Erx and Berx sat forward a bit and studied the tiny box.
“My God, Petz, you’re suddenly trafficking in the tools of espionage, too?” Erx said. “Spying, gambling? In the old days they’d call an intervention for you.”
Calandrx waved him away again. But Hunter was still confused. What
was
the tiny green box?
“It’s a ‘twenty and six,’ ” Berx said to him. “An old spy trick—but a good one.”
He picked up the box and held it before Hunter’s eyes. His crashn’ glow was causing it to pulse with an odd emerald hue.
“Brother Calandrx is correct,” Berx declared. “Whatever you are going to fly is here. Inside this tiny box.”
Hunter looked to Erx; in this group he stood out as a beacon of reason.
“ ‘Twenty and six’ is an archaic term for the twenty-sixth dimension,” Erx explained, taking the box from Berx. “Few people bother with any dimension beyond thirteen or fourteen these days, but this one has some fairly interesting properties.”
“You can hide things there,” Calandrx said simply. “And no one will ever find them…”
“Have you looked at what’s inside yet?” Erx asked the veteran space pilot.
“I couldn’t bear to,” he said. “Not before you came.”
He looked around his expansive library.
“I don’t think I can retrieve it in here,” he said. “This room is just a bit too small and there might be a problem if I can’t get it to go back into the twenty-six again.”
He stood up, drained his wine goblet, and announced, “So then, gentlemen—to the garden!”
Calandrx’s garden was more like a small woods with a clearing in the middle.
It was a rather large piece of real estate on what was actually a very crowded part of the planet—another benefit of winning his Earth Race so long ago. The trees ran on either side of the expansive lawn. Living sculptures and glowing plant pots dotted the top of the finely trimmed terranium grass.
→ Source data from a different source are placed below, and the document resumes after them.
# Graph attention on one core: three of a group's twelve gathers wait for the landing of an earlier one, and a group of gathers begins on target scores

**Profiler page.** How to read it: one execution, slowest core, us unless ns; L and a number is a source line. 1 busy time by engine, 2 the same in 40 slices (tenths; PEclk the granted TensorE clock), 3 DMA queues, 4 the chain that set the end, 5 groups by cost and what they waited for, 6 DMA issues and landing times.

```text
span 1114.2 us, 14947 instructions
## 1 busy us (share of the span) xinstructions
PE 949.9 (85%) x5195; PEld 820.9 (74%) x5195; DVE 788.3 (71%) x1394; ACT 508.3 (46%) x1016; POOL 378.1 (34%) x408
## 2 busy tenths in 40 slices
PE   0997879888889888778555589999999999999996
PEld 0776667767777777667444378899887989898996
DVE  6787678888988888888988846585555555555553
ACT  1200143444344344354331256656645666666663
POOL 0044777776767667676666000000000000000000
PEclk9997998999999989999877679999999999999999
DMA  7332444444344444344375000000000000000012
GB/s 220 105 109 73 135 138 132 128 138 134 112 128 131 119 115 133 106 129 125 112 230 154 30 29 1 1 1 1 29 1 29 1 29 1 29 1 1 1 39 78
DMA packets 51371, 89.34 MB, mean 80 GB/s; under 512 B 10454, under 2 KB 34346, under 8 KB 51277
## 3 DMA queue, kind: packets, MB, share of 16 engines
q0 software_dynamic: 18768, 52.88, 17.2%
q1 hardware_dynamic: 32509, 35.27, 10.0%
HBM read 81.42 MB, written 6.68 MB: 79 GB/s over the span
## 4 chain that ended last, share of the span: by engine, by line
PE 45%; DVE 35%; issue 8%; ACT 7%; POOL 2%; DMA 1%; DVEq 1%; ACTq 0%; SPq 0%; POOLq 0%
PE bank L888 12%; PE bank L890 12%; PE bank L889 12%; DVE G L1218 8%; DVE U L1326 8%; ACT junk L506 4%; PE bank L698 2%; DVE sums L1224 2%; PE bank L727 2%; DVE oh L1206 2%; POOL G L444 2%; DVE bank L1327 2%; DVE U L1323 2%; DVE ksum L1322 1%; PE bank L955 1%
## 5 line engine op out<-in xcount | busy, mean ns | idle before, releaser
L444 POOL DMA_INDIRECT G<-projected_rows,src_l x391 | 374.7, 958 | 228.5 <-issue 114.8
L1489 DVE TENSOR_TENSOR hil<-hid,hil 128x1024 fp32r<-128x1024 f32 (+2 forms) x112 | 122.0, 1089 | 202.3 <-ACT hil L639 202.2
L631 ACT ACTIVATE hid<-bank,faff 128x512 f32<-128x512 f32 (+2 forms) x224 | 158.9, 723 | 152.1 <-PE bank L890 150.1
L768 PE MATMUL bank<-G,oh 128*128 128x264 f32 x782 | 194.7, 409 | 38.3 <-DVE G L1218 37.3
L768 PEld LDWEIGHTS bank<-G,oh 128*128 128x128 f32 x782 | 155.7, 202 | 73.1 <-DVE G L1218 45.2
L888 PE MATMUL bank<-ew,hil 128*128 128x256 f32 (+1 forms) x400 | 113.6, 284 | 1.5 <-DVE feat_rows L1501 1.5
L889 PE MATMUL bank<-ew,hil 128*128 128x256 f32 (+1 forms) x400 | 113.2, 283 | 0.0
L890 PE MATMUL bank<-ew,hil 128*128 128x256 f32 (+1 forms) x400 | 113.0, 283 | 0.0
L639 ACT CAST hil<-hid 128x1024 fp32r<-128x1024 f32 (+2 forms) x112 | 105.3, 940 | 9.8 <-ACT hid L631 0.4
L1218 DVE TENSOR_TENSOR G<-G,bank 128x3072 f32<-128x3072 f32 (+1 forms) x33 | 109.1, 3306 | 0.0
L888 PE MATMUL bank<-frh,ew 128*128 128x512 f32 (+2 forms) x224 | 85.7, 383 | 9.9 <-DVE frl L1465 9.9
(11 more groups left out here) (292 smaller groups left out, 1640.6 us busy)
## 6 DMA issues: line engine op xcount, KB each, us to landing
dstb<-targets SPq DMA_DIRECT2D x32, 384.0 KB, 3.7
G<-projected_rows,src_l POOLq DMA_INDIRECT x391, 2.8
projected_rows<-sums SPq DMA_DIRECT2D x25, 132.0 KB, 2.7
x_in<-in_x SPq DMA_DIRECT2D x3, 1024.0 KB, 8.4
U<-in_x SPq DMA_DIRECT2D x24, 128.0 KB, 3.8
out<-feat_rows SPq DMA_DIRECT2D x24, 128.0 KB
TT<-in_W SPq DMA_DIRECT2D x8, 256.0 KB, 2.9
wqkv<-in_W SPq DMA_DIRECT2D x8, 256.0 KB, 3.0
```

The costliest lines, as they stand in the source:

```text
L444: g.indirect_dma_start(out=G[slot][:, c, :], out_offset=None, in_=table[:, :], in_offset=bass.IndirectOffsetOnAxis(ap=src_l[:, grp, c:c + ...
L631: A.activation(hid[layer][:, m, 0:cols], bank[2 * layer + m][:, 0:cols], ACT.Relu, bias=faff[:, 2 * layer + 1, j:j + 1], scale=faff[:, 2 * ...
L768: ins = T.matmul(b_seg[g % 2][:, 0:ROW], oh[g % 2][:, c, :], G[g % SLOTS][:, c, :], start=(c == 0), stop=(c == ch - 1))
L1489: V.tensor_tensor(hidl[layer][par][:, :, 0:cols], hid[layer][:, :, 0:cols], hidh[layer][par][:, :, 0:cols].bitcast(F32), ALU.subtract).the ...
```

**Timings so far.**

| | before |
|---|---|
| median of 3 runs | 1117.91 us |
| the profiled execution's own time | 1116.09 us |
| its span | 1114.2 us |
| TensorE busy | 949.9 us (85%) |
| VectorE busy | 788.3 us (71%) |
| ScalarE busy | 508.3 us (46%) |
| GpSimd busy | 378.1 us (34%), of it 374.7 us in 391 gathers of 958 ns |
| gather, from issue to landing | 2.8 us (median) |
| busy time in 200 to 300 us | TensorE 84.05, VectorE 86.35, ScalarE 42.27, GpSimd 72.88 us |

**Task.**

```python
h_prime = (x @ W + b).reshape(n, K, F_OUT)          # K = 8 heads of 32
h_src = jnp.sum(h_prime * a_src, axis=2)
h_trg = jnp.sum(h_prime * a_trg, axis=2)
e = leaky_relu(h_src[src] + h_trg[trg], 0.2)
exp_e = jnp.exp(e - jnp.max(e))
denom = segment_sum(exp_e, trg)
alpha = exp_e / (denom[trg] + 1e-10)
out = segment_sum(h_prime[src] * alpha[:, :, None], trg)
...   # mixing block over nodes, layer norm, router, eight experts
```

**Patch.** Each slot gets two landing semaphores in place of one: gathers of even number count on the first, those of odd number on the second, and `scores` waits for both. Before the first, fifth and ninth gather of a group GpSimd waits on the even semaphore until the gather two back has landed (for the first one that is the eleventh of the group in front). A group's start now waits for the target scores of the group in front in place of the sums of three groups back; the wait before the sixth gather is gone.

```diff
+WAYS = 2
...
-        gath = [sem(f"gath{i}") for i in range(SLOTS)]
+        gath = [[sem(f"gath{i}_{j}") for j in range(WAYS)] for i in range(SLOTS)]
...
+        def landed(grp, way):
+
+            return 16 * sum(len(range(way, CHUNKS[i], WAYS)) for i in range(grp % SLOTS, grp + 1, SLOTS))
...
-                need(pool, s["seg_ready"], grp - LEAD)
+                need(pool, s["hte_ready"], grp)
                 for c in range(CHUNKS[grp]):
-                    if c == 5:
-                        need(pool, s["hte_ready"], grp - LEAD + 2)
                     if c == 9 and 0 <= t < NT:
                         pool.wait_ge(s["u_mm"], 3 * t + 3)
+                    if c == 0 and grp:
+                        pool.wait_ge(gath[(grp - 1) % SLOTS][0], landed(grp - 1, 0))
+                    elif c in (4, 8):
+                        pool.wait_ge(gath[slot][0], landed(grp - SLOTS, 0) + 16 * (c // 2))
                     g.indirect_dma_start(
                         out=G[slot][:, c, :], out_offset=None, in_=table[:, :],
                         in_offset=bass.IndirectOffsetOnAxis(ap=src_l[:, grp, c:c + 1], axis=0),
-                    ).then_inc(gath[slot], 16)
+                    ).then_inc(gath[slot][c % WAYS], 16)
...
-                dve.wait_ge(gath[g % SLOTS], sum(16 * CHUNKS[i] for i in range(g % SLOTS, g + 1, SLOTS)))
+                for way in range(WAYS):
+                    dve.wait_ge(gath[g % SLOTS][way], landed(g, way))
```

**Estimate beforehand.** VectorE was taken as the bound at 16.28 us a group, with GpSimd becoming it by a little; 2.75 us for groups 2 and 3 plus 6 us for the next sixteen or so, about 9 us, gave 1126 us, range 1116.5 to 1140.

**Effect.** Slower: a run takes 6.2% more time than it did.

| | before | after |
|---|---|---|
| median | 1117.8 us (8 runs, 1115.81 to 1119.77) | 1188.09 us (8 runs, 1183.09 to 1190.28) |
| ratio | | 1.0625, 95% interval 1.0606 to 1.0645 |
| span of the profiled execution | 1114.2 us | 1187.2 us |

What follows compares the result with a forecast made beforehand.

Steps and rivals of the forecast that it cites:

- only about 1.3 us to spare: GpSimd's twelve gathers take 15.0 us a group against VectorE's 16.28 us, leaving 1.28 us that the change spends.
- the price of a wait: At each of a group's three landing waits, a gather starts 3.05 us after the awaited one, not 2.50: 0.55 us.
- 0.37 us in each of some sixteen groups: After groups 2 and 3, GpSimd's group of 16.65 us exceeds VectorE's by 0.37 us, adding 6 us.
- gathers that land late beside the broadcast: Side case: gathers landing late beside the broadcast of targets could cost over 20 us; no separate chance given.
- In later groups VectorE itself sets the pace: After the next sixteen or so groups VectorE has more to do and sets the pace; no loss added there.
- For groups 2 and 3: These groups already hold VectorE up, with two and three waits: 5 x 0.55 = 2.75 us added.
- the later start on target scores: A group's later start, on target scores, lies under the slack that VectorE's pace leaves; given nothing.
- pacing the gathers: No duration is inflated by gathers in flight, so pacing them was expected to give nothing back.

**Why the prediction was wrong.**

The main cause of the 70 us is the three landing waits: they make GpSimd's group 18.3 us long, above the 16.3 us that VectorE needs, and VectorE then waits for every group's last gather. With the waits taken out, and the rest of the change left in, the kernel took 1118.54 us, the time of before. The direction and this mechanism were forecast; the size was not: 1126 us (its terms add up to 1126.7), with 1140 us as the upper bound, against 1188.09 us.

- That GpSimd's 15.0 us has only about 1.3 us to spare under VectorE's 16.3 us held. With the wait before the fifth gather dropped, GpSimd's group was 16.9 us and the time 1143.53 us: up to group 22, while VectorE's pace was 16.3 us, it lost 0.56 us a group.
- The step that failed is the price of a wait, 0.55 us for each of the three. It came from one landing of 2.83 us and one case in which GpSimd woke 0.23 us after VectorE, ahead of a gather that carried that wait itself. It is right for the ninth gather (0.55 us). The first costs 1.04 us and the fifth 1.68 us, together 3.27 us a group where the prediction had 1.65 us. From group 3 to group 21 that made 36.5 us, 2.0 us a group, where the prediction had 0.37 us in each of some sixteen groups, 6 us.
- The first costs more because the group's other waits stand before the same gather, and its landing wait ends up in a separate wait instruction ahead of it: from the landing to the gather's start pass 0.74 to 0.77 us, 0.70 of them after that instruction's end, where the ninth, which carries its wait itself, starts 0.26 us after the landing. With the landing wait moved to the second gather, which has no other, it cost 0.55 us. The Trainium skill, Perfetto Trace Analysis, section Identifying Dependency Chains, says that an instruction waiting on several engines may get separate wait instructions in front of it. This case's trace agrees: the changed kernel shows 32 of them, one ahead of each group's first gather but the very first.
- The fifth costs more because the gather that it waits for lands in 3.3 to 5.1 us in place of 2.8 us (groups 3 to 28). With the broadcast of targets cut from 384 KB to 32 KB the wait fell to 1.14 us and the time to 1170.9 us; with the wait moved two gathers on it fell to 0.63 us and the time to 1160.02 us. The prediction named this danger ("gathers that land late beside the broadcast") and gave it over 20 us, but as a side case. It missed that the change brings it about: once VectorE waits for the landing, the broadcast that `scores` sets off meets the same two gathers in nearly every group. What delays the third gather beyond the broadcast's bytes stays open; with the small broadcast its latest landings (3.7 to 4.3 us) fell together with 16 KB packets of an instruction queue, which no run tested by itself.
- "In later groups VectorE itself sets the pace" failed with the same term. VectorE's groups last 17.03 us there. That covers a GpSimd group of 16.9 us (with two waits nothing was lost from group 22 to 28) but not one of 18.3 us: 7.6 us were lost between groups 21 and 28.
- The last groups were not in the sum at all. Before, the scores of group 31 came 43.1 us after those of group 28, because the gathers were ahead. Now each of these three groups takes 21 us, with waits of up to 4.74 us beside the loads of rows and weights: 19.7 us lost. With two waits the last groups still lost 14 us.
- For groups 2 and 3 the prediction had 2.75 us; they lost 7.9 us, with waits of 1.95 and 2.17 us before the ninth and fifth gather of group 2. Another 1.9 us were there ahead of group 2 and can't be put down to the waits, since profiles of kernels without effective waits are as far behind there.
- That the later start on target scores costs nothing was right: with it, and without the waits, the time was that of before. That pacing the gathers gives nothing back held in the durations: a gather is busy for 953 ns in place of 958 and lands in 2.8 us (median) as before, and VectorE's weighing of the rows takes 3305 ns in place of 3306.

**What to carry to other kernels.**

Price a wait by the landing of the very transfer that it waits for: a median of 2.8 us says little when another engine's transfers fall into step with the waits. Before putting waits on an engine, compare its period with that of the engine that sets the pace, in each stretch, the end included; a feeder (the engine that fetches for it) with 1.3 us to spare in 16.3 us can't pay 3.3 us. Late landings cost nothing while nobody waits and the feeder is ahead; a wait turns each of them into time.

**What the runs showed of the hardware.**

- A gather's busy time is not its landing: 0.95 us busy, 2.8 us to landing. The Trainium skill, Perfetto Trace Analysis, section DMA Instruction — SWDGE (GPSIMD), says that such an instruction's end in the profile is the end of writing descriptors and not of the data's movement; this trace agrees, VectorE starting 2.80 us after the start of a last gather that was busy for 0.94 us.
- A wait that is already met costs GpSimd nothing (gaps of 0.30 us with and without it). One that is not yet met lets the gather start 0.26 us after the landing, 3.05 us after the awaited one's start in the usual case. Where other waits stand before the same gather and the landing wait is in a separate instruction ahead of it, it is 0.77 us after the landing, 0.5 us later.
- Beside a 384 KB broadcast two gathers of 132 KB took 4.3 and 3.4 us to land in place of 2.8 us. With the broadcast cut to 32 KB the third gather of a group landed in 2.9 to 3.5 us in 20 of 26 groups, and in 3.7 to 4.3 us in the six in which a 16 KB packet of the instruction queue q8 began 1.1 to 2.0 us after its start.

The four starmen staggered out to the side of an old weathered cottage that was tenuously attached to the main house.
“Here, the perfect place,” Calandrx declared, placing the small green box down on the ground about fifty feet away from the rest of them. Above, the sky was dancing with color from all the StarScrapers in use down in central Big Bright City, twenty miles down the main canal.
Once the green box had been put in position, Calandrx activated an electron torch and sent a long, thin beam of red light crashing into it. A small storm of sparks came cascading from the box. A strange mist filled the air. Then there was a sharp crack, and then a distinctive odor filled their nostrils.
A moment later, the contents of the small box popped into their existence.